The spirit of the late Western Australian artist, David Gregson, looms large over the home he shared with his wife, Gail, for more than 50 years. David’s evocative paintings and works by many friends in his creative circle fill the home in the Perth Hills village of Darlington where Gail has continued to live since his death in 2002. David’s beloved violin sits in one corner alongside paintings of the instrument and renditions of other domestic and landscape settings that informed his passion for communicating about life through art.
Gail, who had grown up in Bunbury and attended boarding school in Perth, was nursing in the city when she met David on a blind date on New Year’s Eve, 1961. They were married six months later and moved to Darlington when they bought the timber and random rubble stonework former Bishop family home the following year. The Bishops were a pioneering family of Darlington, which was established in 1829 as a vineyard for the Swan River Colony and gradually evolved as a picnic and holiday destination in the elevated cool of the Hills. They ran a timber yard and building business in Darlington and were responsible for many of the older houses in the village.
“Local records show the title for our lot was transferred to Edith Bishop in 1923,” Gail says. “But after the 1968 earthquake damaged the fireplace David discovered cheque butts from before that time.
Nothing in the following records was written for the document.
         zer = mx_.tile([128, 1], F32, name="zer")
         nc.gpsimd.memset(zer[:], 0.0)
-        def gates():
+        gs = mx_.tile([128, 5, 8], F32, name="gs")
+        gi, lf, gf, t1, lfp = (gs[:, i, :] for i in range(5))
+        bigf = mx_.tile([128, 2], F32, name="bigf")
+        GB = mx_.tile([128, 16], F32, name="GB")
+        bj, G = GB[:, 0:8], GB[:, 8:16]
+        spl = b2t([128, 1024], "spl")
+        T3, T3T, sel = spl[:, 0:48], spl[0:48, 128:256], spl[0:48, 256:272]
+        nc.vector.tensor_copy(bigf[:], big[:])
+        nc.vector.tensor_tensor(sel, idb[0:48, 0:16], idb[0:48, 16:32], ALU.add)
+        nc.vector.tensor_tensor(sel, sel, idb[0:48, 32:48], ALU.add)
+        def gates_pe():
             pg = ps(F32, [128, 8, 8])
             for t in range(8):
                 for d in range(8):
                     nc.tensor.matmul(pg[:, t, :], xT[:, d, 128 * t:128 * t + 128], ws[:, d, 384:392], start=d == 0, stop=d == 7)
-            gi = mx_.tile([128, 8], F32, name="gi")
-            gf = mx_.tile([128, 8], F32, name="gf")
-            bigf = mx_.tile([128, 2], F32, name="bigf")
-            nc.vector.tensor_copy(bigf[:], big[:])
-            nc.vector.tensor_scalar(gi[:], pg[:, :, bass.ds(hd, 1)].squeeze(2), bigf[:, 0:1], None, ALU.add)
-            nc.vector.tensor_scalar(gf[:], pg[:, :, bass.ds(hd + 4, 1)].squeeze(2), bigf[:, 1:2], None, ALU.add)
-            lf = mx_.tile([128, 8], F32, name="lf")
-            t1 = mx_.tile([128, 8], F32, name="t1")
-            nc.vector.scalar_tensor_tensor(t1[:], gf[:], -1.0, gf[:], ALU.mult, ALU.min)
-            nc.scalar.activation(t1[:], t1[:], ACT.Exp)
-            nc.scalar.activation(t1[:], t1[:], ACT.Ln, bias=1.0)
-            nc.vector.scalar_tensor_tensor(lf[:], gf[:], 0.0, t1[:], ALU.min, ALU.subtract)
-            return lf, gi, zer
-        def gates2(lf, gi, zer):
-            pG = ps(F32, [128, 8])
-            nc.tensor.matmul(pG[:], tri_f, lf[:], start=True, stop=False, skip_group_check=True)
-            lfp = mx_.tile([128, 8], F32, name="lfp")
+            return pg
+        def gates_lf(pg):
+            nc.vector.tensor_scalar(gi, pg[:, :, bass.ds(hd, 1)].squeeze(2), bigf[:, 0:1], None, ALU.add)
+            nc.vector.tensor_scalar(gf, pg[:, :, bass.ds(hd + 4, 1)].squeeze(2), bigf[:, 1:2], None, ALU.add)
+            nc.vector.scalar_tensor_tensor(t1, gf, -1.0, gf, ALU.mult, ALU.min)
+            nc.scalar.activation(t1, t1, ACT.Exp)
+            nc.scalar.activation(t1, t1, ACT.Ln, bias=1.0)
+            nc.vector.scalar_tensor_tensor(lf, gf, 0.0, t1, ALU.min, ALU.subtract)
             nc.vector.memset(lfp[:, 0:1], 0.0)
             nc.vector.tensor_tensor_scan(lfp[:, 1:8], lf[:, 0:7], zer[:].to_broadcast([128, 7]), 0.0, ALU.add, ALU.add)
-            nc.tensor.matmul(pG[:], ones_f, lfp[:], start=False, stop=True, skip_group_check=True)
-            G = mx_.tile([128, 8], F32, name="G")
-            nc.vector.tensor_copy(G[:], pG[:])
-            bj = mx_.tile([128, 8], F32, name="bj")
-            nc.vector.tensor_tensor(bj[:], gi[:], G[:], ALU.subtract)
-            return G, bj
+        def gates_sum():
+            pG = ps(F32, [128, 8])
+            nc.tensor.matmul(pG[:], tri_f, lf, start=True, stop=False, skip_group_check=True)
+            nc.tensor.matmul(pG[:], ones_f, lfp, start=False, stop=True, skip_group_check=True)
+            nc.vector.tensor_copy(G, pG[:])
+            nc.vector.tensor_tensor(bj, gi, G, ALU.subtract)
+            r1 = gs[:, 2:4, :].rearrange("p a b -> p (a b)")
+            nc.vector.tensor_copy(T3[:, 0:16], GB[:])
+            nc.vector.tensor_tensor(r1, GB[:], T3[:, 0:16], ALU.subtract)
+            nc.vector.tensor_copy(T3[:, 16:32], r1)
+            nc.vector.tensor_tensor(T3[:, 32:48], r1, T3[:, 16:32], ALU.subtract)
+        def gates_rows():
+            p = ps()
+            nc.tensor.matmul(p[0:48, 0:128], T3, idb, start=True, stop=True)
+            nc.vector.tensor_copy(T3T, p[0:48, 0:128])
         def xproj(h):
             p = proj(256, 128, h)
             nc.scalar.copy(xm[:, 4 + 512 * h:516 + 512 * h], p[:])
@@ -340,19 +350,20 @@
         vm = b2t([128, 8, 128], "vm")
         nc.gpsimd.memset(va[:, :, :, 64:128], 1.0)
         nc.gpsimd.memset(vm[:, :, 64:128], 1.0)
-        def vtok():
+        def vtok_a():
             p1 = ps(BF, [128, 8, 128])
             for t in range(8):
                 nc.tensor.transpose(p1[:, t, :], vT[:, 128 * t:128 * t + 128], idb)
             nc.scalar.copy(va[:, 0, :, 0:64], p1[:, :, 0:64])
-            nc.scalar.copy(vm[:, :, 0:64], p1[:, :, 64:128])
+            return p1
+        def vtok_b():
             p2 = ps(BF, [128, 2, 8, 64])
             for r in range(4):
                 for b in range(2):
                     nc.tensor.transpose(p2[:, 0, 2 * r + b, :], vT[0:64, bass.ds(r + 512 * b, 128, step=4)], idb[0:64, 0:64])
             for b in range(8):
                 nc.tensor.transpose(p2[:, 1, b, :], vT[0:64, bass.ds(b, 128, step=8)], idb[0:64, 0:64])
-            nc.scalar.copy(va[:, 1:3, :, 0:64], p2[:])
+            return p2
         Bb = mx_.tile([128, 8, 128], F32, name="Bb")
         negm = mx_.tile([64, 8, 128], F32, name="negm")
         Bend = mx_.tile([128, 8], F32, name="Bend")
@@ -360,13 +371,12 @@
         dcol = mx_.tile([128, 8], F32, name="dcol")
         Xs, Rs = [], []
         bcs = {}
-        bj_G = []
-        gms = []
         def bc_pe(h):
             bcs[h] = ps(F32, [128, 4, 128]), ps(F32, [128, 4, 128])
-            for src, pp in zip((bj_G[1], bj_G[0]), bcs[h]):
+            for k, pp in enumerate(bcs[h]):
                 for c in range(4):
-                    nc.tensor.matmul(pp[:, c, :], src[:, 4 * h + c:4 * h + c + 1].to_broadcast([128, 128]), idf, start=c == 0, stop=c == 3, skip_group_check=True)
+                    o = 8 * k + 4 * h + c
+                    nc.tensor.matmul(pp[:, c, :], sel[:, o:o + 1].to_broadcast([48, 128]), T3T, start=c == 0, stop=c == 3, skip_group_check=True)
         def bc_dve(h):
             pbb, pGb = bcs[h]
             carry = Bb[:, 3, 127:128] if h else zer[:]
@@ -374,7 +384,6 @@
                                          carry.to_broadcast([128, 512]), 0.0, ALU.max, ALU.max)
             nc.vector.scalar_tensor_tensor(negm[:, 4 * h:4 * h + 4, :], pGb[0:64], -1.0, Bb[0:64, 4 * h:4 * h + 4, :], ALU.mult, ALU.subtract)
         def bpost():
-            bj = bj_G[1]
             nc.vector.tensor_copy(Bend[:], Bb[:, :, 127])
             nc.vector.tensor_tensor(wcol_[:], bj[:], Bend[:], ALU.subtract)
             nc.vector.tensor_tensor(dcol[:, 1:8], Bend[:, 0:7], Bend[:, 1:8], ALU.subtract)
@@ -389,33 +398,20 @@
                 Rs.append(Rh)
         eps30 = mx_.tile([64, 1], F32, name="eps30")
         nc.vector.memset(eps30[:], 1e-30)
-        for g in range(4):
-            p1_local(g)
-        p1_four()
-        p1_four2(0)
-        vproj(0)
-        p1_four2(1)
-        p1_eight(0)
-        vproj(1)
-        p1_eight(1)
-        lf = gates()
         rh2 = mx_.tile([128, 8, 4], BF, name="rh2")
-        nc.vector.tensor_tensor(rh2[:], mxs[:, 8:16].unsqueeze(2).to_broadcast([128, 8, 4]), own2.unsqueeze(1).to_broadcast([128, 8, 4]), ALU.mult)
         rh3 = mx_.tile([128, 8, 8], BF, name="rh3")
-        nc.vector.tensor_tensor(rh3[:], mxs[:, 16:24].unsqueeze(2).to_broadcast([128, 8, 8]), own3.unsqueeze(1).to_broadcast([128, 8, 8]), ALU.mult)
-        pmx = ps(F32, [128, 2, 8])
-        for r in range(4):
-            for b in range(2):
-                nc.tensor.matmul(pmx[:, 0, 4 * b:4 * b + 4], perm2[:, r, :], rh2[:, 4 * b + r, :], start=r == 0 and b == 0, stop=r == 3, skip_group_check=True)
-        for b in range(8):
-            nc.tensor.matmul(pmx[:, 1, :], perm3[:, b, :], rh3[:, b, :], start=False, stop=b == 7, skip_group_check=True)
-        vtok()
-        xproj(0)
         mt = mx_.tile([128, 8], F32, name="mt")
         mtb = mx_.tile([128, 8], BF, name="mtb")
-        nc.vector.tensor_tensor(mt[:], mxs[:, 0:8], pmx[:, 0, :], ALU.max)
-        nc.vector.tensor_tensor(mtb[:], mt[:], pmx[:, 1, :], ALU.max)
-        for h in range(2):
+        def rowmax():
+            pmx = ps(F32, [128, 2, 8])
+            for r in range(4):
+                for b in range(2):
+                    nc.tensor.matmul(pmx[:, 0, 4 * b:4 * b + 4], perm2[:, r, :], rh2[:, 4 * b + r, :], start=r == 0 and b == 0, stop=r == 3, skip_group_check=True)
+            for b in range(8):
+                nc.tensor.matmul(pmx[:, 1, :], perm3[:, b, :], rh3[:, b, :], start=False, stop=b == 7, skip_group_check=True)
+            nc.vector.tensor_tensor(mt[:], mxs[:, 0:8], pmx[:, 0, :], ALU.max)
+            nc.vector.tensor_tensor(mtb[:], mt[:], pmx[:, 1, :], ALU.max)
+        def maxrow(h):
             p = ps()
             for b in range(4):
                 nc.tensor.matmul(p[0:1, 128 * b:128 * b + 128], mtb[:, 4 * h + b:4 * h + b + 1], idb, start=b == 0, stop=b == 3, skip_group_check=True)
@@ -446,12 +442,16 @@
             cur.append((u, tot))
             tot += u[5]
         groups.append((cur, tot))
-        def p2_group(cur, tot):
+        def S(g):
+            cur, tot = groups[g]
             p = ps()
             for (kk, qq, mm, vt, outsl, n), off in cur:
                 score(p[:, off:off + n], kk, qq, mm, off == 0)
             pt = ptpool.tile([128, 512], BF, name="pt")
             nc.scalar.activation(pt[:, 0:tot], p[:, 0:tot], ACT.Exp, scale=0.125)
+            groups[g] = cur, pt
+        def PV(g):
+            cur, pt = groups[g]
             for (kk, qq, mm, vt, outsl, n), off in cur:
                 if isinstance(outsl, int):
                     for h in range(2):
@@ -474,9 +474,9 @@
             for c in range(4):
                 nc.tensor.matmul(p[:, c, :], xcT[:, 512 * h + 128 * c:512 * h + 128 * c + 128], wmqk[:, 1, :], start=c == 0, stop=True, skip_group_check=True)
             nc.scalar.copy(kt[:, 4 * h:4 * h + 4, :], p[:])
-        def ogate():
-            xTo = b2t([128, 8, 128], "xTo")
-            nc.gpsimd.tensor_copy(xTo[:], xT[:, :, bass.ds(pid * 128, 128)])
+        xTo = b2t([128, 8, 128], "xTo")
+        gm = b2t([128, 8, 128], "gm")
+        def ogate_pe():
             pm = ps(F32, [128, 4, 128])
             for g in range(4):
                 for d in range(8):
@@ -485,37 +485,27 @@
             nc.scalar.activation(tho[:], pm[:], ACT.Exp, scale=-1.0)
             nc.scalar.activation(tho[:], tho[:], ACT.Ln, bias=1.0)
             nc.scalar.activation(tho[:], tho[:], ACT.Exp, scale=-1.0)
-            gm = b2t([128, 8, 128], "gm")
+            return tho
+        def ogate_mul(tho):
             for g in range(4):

One of the butts was for £20 for groceries from Taplin’s store. But the Taplins left Darlington in 1920 so perhaps the house is a bit earlier.”
In 1986 David received the devastating news that he had leukaemia but he faced this challenging period in his life with his trademark optimism laced with a new exuberance and spontaneity in both subject matter and style. He started venturing beyond his studio, undertaking field trips to York, Rottnest, Broome, Kakadu and even France, and embraced residencies at WAAPA (the Western Australian Academy of Performing Arts) and the Benedictine Monastery of New Norcia. In 1995, after more than 30 years at Darlington, he and Gail relocated to the WA wheatbelt town of Kellerberrin, where they bought an old bank building for their home and studio.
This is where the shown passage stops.